Appalachian Regional Healthcare System Vice President for Advancement Rob Hudspeth said that ARHS is following the new testing recommendations. On March 18, the health care group that includes Watauga Medical Center in Boone and Cannon Memorial Hospital in Linville announced a new partnership with telehealth provider RelyMD to “ease the burden on the health departments’ testing and to help people get a medical screening from the comfort and safety of their homes,” Hudspeth said.
While echoing N.C. DHHS and AppHealthCare in stating that most people do not need testing for COVID-19, ARHS now advises that if you are sick and unsure if you should get tested, you can call your health care provider or connect with a RelyMD provider online at relymd.com/covidarhs on your computer or mobile device. The screening costs $49 with the coupon code BEWELLARHS.
People who experience shortness of breath and difficulty breathing, chest pain or pressure, bluish lips or face or confusion or disorientation should call 911 or contact their primary health care provider, according to ARHS.
Preparing for a potential surge
Asked when North Carolina can expect COVID-19 cases to peak, N.C. DHHS Secretary Mandy Cohen said on March 25 that officials are still working to determine what trajectory N.C. is on, but that they feel like the state is trending lower compared with other states.
Regardless, Hudspeth laid out the steps that ARHS is taking in preparation for a potential surge in patients due to COVID-19.
“Two weeks ago we formally established an incident command center to integrate facilities, equipment, personnel, procedures and communications within our organizational structure specifically aimed at responding to catastrophic levels of COVID-19,” Hudspeth said. “We communicate daily with N.C. DHHS, AppHealthCare, Toe River Health District, emergency management, Watauga and Avery County Schools, Appalachian State University, the N.C. Hospital Association, state and federal legislators and many law enforcement agencies to ensure synchronous response to COVID-19.”
“We’ve converted two large inpatient bed units into isolation areas — and have developed contingency plans if demand exceeds our bed capacity,” Hudspeth said.
Recently, ARHS barred all visitors from its hospitals (with a few exceptions) and mandated that all employees enter through a single entrance where they are required to get a temperature screening.
“Employees with a temperature of 100 (degrees Fahrenheit) or greater are not allowed to work. Today the temperature screening mandate was extended across all ARHS (clinical and non-clinical) facilities,” Hudspeth said on March 26.
Another action was the postponement of all elective surgeries and procedures, Hudspeth said, following guidance from the U.S. surgeon general, the American College of Surgeons and the CDC. Hudspeth said the measure will help “ration much-needed personal protective equipment, keep hospital beds open and ... shield patients from the virus.”
COVID-19 testing sites in Watauga and Avery County are located off site from hospitals to protect employees, Hudspeth said, and ARHS has created new supply chain and logistics channels to ensure continuity of supplies.
The Broyhill Wellness Center, closed to the public, is temporarily being used for child care for ARHS employees’ children.

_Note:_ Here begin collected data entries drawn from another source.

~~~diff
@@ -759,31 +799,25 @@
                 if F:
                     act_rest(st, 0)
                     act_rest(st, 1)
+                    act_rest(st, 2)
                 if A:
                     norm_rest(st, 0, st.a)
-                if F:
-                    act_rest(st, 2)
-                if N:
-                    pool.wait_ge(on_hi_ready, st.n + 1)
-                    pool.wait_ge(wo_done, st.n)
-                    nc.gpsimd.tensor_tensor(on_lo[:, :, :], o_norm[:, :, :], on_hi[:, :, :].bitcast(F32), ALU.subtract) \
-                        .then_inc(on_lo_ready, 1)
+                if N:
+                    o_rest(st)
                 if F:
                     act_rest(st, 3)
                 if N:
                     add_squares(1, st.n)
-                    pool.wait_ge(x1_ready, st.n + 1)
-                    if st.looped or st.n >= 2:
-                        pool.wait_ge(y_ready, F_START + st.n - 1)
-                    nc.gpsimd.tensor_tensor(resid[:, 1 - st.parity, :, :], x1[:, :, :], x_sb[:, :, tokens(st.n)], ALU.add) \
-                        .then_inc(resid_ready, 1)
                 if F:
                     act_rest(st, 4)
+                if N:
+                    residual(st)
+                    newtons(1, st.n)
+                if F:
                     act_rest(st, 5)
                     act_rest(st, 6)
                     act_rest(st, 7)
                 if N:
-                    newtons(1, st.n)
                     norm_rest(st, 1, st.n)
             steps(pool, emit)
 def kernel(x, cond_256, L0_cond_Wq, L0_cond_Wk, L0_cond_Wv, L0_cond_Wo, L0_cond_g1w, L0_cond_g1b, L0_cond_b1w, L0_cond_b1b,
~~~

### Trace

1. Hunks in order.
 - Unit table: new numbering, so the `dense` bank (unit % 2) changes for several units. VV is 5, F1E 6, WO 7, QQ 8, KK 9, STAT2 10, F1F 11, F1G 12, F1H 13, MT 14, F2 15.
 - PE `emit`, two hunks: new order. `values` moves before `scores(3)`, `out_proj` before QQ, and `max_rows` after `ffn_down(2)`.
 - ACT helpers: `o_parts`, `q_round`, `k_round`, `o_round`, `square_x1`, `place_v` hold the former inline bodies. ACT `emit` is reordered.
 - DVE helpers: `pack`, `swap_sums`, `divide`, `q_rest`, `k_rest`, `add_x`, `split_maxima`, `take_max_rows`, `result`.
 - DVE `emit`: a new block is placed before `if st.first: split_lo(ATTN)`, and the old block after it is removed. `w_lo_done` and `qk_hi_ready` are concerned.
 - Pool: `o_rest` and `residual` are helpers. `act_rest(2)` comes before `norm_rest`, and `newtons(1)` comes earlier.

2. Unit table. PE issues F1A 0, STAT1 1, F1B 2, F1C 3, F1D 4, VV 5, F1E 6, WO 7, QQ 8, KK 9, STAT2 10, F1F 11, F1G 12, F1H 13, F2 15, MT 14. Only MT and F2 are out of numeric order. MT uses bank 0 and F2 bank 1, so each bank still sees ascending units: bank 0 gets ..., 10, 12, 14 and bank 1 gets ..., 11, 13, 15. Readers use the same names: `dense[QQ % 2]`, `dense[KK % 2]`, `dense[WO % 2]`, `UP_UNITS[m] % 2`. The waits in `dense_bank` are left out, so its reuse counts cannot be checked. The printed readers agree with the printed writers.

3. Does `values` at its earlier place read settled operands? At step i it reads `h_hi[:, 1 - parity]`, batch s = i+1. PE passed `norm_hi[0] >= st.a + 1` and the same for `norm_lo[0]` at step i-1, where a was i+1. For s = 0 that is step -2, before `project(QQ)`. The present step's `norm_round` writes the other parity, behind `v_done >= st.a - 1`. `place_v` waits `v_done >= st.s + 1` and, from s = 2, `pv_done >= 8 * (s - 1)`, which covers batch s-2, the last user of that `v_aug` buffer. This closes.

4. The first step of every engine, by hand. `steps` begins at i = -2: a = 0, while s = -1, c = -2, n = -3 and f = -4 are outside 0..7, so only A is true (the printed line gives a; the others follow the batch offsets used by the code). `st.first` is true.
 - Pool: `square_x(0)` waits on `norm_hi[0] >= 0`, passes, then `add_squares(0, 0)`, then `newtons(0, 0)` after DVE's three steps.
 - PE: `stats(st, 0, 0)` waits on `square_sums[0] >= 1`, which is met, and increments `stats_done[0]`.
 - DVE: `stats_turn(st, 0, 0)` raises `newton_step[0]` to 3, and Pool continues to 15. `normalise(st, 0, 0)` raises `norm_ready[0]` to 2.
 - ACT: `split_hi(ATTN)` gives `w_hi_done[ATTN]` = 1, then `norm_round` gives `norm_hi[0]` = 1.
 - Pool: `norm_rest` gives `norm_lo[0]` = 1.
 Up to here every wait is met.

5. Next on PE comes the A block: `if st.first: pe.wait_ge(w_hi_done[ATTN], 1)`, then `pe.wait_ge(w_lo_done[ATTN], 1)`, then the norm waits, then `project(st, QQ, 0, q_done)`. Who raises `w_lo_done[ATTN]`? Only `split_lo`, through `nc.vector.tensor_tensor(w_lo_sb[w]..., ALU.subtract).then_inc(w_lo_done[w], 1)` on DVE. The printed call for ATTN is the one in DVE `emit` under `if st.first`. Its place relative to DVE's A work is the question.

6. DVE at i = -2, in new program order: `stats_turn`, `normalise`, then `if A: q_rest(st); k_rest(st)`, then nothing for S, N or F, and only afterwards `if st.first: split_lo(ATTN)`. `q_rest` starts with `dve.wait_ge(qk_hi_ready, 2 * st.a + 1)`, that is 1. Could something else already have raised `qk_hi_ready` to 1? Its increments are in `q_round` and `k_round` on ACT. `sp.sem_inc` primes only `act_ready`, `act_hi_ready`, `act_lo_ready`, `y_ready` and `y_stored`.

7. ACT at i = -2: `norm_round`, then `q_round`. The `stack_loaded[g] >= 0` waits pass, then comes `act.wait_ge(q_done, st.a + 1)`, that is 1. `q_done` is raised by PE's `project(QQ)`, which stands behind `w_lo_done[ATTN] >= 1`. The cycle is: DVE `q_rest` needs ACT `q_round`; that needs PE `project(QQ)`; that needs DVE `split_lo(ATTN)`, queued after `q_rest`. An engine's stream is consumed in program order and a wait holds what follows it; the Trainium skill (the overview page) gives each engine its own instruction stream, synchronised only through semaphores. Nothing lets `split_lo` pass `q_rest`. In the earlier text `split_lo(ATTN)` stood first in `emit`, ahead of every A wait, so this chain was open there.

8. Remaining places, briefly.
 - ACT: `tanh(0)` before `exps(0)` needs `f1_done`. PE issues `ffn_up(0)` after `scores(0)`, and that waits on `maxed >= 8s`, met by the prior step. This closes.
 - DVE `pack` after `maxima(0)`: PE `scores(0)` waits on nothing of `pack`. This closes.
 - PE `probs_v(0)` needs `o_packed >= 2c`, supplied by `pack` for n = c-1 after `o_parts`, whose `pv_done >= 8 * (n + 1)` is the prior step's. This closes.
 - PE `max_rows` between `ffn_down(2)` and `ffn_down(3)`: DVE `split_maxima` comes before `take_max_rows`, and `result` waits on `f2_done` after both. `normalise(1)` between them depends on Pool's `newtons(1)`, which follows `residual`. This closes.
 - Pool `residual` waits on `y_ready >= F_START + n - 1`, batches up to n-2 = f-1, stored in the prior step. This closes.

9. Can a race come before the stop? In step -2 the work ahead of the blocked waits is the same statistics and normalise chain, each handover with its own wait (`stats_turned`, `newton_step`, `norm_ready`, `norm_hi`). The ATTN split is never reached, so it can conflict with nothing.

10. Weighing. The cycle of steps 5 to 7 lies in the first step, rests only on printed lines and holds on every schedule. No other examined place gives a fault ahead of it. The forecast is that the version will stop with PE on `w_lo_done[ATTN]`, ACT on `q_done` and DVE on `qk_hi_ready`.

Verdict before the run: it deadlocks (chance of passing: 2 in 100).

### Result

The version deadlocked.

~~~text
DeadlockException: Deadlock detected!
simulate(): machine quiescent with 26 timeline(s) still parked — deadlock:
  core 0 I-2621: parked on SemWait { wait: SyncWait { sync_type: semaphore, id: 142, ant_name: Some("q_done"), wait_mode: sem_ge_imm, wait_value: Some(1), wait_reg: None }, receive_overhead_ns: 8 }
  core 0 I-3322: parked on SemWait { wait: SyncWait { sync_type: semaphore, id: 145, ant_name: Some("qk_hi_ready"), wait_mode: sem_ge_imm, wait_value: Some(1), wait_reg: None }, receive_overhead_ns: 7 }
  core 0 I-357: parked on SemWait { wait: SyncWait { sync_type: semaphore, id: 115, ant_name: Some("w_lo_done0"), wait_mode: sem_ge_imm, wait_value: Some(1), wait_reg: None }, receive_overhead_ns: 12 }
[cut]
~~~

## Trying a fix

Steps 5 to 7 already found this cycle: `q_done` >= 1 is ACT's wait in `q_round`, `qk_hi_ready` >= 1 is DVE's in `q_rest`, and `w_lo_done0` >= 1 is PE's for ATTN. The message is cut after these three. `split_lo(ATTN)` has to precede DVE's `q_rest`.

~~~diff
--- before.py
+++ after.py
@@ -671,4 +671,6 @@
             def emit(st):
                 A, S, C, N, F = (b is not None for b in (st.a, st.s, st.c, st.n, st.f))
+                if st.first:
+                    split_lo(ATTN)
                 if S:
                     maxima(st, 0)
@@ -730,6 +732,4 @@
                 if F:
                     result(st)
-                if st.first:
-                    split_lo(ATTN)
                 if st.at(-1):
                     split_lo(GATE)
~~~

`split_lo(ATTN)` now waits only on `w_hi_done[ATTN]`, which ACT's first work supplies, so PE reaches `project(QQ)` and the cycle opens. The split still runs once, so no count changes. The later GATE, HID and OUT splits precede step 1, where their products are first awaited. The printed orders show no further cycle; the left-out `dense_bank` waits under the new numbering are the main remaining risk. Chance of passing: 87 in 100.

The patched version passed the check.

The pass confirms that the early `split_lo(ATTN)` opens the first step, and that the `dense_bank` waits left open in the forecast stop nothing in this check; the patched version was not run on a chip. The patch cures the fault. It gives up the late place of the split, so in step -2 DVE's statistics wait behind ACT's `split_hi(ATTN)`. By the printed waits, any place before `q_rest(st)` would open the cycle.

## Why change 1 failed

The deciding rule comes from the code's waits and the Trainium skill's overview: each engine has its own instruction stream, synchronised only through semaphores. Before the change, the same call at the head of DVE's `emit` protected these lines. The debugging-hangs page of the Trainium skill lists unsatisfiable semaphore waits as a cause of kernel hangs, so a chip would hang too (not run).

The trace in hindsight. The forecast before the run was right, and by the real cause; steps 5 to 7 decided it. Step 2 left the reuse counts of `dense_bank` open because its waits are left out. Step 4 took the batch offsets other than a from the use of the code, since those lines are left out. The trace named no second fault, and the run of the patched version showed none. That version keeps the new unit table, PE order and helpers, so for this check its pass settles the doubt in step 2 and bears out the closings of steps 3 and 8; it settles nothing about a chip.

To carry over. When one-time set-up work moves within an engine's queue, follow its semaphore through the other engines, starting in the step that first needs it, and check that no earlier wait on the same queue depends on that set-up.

One measure being implemented elsewhere, but that ARHS has yet to take, is utilizing retired doctors and nurses, Hudspeth said.
“Some external volunteer roles are being utilized, but in very limited roles,” Hudspeth noted.
Cohen said on March 25 that “hundreds” of health care professionals have answered the state’s call for volunteers.
Thomas Sherrill contributed reporting to this article.